Neste post, Rev. Mauricio Hondaku e Dzongsar Khyentse Rinpoche esclarecem o ponto de vista budista sobre a homossexualidade. É também disponibilizado uma ligação para vários textos explanativos do Ven. S. Dhammika.

Relacionamentos Homoafectivos | Mauricio Hondaku

Publicado originalmente no facebook pelo Rev. Hondaku e autorizada a publicação neste blog.

Recebemos uma mensagem de um praticante sobre relacionamentos homoafetivos e esclareci com ele sobre a postura budista sobre o assunto…

Praticante: “Sinto informar que não mais participarei dos encontros. O motivo é que eu não gostei nada do que o reverendo disse sobre o Budismo ser a favor do casamento gay. Quero esclarecer que “conduta sexual impropria” é homossexualismo!”

RESPOSTA:

Prezado, aqui é o Monge Hondaku… pela sua mensagem vejo que você tem uma visão distorcida dos ensinamentos budistas que me coloco aqui a disposição para elucidar. Um dos Preceitos Budistas é “não ter conduta sexual imprópria” sem dúvida alguma. Mas o que é uma conduta sexual imprópria de acordo com os ensinamentos budistas afinal?

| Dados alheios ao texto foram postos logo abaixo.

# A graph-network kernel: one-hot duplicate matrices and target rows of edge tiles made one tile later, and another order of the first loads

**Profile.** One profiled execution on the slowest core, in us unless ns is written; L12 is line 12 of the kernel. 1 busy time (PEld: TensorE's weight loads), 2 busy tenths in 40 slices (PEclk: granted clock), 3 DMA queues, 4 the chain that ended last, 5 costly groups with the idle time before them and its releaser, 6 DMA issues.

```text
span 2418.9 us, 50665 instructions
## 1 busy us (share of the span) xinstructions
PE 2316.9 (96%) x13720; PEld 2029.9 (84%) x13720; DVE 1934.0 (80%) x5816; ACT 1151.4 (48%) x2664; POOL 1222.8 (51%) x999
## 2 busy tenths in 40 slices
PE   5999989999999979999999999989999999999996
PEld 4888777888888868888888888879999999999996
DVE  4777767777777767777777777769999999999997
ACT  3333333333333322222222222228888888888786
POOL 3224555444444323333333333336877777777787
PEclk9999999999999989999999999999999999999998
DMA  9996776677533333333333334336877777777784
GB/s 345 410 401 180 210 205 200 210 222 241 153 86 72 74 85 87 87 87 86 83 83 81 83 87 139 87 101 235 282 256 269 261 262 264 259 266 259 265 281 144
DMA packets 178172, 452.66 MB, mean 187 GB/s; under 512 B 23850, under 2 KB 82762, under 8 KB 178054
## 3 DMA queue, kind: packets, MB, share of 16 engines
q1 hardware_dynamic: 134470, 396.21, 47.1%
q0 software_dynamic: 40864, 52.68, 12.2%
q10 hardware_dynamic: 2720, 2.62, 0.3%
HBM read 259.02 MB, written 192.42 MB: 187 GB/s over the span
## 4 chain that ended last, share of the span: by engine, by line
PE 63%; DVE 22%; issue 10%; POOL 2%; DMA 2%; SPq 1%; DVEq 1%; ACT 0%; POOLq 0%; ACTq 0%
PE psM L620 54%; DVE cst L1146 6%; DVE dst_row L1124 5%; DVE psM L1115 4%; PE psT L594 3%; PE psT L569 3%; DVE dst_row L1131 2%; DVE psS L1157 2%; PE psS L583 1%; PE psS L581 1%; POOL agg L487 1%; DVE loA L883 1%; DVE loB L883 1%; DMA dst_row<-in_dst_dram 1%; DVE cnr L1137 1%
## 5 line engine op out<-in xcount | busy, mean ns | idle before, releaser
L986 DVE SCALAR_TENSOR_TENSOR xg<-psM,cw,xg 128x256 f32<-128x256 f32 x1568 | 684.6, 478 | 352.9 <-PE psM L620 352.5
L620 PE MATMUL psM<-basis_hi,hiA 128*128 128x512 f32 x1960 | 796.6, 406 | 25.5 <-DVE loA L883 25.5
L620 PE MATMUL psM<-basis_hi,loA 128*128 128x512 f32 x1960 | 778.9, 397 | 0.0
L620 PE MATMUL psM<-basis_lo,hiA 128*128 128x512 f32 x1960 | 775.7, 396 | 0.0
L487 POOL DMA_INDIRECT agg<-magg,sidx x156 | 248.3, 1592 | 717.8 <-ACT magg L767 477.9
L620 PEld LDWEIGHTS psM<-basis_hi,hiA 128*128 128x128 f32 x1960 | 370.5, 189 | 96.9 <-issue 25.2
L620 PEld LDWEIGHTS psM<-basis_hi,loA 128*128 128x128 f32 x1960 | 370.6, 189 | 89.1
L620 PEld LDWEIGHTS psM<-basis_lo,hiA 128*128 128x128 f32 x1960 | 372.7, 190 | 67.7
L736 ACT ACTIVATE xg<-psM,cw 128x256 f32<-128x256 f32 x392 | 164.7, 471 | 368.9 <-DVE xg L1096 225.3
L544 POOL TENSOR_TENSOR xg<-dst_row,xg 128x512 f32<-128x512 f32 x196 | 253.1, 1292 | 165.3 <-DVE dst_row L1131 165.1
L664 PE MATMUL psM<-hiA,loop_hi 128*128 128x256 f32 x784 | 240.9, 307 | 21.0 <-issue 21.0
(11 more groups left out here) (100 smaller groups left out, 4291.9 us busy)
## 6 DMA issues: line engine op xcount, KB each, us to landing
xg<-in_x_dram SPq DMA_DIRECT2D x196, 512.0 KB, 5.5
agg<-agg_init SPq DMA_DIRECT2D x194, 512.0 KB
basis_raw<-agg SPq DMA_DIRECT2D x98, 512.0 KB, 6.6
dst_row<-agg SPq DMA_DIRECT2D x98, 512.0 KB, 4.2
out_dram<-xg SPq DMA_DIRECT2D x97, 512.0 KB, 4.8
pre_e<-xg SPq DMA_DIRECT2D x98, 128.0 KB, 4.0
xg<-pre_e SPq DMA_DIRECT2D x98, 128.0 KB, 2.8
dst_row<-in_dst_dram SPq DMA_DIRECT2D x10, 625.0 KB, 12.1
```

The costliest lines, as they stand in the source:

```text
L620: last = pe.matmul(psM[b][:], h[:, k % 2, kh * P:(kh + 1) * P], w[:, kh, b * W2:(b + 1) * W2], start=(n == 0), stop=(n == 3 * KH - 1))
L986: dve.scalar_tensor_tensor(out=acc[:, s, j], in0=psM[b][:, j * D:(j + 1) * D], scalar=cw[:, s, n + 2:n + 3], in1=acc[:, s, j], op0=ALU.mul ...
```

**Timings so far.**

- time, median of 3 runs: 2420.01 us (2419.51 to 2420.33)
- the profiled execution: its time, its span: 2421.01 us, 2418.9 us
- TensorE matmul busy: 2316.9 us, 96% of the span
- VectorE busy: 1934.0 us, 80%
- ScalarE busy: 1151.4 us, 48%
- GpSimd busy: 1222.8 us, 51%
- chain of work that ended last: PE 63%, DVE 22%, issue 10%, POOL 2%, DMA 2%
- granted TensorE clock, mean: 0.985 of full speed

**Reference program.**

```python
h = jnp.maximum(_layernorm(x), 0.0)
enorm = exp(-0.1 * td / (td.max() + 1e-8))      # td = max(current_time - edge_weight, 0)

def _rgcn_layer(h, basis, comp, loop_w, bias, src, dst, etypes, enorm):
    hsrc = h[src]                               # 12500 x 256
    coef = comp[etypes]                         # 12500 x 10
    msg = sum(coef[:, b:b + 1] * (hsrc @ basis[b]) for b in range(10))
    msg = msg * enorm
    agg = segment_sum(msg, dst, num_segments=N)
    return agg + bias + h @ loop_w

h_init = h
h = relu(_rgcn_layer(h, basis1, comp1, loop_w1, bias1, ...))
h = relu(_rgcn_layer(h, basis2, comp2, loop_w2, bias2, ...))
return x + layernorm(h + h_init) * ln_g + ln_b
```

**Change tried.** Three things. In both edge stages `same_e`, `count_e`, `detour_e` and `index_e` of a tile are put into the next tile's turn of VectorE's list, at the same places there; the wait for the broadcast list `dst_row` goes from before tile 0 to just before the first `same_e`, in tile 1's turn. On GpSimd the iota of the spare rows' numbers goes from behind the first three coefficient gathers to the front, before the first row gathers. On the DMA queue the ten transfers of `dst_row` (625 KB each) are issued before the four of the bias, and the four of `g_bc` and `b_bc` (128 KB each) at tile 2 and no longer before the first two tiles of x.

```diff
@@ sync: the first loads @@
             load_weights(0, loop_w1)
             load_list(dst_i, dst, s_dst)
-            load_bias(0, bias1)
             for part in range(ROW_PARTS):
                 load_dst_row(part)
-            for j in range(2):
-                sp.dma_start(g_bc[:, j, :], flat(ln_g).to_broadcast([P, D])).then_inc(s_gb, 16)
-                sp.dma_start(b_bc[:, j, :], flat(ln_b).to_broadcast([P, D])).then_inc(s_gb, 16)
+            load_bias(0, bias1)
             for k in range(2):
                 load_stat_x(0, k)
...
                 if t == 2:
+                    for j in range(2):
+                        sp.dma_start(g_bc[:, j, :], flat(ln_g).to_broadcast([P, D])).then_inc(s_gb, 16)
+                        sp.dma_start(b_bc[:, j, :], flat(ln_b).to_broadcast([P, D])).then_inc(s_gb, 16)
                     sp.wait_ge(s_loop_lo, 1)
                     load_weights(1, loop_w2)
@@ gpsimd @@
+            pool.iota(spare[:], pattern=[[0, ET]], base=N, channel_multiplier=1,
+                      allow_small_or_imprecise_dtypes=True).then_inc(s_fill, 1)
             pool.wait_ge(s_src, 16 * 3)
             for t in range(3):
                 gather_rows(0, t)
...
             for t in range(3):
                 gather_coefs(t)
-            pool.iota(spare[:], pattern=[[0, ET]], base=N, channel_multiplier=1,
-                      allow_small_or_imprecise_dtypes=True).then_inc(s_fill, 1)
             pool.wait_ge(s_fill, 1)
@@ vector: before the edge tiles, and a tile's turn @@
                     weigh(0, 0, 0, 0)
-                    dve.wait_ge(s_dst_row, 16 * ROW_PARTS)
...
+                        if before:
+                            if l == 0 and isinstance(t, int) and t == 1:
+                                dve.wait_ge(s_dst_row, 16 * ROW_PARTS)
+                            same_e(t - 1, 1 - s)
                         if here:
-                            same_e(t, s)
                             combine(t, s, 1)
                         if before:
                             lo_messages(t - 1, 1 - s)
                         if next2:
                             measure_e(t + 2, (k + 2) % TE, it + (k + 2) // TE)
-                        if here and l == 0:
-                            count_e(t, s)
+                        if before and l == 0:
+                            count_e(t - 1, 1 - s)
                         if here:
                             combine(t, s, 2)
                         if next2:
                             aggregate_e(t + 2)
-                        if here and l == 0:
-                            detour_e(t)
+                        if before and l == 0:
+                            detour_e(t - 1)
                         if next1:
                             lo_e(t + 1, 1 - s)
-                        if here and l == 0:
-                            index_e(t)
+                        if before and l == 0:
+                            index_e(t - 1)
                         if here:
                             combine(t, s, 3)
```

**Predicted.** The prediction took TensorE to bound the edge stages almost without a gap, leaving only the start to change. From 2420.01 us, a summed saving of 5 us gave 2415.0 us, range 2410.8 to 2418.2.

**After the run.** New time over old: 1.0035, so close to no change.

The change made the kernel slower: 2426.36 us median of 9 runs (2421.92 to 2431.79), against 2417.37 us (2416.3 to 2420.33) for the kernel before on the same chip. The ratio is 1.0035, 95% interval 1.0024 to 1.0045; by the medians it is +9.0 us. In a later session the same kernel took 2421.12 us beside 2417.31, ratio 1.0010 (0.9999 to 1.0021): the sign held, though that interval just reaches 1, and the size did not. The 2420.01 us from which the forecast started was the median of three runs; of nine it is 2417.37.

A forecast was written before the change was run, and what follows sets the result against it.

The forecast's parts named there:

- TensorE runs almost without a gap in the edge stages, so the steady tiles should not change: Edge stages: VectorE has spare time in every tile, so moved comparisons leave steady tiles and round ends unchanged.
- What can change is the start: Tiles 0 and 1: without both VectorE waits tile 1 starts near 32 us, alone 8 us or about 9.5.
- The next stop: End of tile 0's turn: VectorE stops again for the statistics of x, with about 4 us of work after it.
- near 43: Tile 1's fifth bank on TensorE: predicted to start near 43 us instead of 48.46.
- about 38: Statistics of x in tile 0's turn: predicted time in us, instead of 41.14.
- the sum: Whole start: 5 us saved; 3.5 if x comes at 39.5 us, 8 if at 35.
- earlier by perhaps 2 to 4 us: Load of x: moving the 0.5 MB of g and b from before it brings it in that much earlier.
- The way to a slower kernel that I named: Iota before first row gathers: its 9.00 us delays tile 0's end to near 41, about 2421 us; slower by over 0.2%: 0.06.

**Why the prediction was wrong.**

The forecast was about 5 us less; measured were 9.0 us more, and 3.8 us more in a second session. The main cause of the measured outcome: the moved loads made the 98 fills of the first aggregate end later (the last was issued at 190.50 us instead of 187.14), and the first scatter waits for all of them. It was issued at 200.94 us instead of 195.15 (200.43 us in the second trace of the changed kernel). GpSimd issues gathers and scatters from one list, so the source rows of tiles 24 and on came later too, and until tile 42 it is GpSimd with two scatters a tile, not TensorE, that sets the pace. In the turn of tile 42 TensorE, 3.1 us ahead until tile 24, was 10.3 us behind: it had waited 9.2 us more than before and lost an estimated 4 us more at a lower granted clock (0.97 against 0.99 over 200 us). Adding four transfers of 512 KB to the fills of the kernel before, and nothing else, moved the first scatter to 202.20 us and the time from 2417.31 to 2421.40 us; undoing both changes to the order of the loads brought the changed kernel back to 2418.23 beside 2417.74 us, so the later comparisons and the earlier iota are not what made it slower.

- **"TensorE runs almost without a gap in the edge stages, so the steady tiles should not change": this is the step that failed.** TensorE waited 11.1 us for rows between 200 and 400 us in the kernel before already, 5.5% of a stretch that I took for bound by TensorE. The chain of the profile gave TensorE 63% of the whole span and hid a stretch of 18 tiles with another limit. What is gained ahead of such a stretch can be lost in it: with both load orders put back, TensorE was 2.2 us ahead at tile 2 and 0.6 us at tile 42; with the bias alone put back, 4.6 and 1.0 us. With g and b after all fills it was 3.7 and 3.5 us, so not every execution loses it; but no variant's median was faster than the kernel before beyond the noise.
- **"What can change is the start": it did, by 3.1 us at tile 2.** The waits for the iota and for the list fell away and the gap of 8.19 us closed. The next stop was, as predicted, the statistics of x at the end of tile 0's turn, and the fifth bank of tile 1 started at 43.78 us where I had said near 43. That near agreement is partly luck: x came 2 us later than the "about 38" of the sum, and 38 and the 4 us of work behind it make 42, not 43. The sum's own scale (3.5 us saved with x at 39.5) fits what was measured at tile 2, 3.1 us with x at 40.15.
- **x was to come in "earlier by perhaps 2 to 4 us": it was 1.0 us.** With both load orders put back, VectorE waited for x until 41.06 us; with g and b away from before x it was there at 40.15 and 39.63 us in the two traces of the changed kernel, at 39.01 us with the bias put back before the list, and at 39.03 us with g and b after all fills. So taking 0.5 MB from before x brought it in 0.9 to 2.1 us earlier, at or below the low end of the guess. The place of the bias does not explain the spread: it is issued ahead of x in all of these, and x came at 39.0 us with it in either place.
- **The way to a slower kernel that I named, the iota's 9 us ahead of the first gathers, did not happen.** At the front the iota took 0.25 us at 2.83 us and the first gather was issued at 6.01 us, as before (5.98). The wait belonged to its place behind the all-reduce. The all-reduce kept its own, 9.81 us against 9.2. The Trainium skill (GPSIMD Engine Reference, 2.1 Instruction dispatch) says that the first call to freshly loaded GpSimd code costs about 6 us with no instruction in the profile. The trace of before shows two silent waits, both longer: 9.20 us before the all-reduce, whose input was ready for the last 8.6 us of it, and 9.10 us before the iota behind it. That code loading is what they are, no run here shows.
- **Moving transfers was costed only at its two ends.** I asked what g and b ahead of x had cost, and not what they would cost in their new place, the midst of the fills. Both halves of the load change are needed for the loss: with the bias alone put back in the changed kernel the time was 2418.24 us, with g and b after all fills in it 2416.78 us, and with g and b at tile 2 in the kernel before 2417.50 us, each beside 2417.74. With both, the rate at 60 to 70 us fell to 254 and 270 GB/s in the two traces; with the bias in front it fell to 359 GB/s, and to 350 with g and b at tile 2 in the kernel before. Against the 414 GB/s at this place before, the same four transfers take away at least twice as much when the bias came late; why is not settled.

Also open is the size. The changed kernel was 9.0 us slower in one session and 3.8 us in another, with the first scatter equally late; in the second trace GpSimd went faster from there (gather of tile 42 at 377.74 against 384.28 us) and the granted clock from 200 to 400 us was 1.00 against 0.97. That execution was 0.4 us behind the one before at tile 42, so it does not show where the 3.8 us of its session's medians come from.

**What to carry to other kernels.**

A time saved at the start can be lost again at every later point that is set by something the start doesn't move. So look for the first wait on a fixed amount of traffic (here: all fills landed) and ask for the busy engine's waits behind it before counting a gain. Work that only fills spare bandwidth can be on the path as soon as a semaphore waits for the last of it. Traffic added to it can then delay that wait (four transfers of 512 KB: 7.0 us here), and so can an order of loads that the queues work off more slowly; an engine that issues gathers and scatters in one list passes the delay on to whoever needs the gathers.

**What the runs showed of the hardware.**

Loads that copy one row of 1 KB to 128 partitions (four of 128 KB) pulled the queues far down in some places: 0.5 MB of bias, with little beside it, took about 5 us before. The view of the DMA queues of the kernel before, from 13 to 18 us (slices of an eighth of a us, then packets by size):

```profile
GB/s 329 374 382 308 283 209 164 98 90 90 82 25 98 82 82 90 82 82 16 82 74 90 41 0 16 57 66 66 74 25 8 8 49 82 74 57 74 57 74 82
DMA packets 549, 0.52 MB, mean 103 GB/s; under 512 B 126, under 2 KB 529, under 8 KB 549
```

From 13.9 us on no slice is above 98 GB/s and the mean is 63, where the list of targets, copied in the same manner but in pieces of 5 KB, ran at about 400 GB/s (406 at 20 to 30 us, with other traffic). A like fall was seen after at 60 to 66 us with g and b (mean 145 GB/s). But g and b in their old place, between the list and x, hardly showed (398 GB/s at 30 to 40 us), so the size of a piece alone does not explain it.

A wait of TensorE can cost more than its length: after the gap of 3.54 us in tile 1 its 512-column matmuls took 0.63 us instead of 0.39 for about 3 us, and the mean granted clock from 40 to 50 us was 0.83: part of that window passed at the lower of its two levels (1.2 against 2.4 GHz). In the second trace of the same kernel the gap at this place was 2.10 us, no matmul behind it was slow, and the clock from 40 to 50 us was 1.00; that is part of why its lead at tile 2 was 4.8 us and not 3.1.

Para responder a isso temos que voltar ao Primeiro Giro da Roda do Dharma, o primeiro discurso que o Buda proferiu logo após à Iluminação. Nesse discurso ele falou sobre as Quatro Nobres Verdades, que basicamente determina: a vida é desequilibrada e cheia de sofrimento, esse sofrimento é causada pelos Três Venenos Mentais: A ignorância, o apego e a raiva. Dessa forma a base da doutrina budista é não gerar sofrimento, eliminar o apego e aplacar a raiva.

Assim, a resposta para determinar qual é a conduta sexual imprópria temos que fazer 3 perguntas:

  1. Essa conduta (hetero ou homoafetiva) gera sofrimento para as partes envolvidas?
  2. Essa conduta gera apego para as partes envolvidas?
  3. Essa conduta gera raiva para as partes envolvidas?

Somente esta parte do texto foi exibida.